TRUMP: Do you think Nancy's the same as she was? She's not.

(END VIDEO CLIP)

CUPP: That was President Trump Friday on the tail end of a three-day smear campaign against Speaker Pelosi. The surreal chain of events also had the President and his allies Tweeting a mashup of Pelosi that was altered to make as if she is drunk or slurring her words. Why? Because she hurt his feelings.

[18:15:00]

It culminated with this display on Thursday during a press conference that was supposed to be about aid for farmers.

(BEGIN VIDEO CLIP)

TRUMP: You had the group, Crying Chuck and Crazy Nancy. I'll tell you what, I've been watching her and I have been watching her for a long period of time. She's not the same person. She's lost it. It was said when I watched Nancy all moving, the movement in the hands and the craziness, and I watched it. That's, by the way, a person that's got some problems.

(END VIDEO CLIP)

CUPP: Never mind the rich irony that the President frequently mispronounces and misspell words and flails his hands around during speeches and often speaks in incomplete non sequiturs. No. We're meant to take seriously that Nancy Pelosi, who was manhandled Trump in nearly every political battle, is losing it.
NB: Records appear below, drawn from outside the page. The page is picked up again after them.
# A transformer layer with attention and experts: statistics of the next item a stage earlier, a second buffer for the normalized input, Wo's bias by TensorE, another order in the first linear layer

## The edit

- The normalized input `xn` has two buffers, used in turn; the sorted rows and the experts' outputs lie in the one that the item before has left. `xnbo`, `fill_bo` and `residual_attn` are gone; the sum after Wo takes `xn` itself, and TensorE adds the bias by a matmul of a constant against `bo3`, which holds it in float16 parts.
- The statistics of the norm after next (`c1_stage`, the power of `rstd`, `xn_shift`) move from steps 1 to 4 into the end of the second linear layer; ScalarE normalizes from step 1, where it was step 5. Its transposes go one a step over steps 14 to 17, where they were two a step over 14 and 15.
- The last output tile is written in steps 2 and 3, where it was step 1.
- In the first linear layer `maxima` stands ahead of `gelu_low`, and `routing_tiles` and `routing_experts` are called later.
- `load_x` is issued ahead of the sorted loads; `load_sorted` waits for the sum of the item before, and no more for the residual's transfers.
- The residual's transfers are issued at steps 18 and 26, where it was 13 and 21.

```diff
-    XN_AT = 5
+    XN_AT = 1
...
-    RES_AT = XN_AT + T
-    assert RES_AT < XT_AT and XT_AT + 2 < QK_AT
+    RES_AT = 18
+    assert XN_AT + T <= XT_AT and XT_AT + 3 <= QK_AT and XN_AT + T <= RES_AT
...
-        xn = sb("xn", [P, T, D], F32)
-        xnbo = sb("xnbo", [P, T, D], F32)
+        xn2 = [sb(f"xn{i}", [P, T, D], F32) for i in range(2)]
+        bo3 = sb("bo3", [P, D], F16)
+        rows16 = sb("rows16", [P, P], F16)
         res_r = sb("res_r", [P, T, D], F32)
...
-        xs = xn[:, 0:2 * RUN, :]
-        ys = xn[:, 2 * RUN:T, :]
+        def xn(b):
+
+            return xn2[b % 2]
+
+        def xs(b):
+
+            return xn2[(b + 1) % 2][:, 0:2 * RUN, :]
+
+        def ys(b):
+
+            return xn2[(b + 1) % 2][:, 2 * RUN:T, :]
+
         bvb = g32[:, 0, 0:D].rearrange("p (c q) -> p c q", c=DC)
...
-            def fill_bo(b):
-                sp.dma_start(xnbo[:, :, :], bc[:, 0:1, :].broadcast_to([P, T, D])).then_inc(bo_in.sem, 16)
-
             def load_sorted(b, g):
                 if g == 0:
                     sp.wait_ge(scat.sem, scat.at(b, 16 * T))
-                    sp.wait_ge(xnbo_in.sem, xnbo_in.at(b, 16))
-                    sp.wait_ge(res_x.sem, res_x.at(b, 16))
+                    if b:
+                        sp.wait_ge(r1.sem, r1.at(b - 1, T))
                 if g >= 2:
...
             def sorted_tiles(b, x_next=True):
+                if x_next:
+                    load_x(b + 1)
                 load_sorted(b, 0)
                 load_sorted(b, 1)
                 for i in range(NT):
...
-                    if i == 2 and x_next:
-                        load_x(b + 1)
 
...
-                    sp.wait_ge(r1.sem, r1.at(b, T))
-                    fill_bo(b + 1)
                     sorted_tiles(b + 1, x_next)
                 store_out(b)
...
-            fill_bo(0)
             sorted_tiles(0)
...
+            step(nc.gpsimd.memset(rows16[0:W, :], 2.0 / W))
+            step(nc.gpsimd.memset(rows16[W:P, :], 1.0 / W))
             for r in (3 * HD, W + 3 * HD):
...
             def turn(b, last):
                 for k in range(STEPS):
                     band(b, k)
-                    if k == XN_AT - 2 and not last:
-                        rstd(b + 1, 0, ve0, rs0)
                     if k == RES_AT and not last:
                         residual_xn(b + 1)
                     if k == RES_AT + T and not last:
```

If that feels a little success, it's meant to. This is familiar territory for Trump who prefers nicknames for his male opponents but often saves the more visceral and visual insults for his females foes, like, Megyn Kelly, Carly Fiorina, or Mika Brzezinski. And that's makes what Trump's right hand gal, Kellyanne Conway, said this week about Pelosi even more ridiculous.

(BEGIN VIDEO CLIP) KELLYANNE CONWAY, U.S. PRESIDENT COUNSELOR: She treats me as she might treat her maid or her pilots or make-up artists or her wardrobe consultants. And I told her, gee, it's so pro-woman of you.

(END VIDEO CLIP)

CUPP: And yet, Conway stood by as Trump launched smears against another woman for three days, literally standing by, during the President's press on Thursday. Forgive us if we can't take the girl who cried wolf seriously or her chronically complaining boss who can't deal with the woman out maneuvering him.

Joining me now to discuss, CNN Political Commentator, Mary Katharine Ham. M.K., I will get to Kellyanne, but first on Trump. Pelosi clearly got under his skin. What did you make of him explicitly saying she's lost it mentally?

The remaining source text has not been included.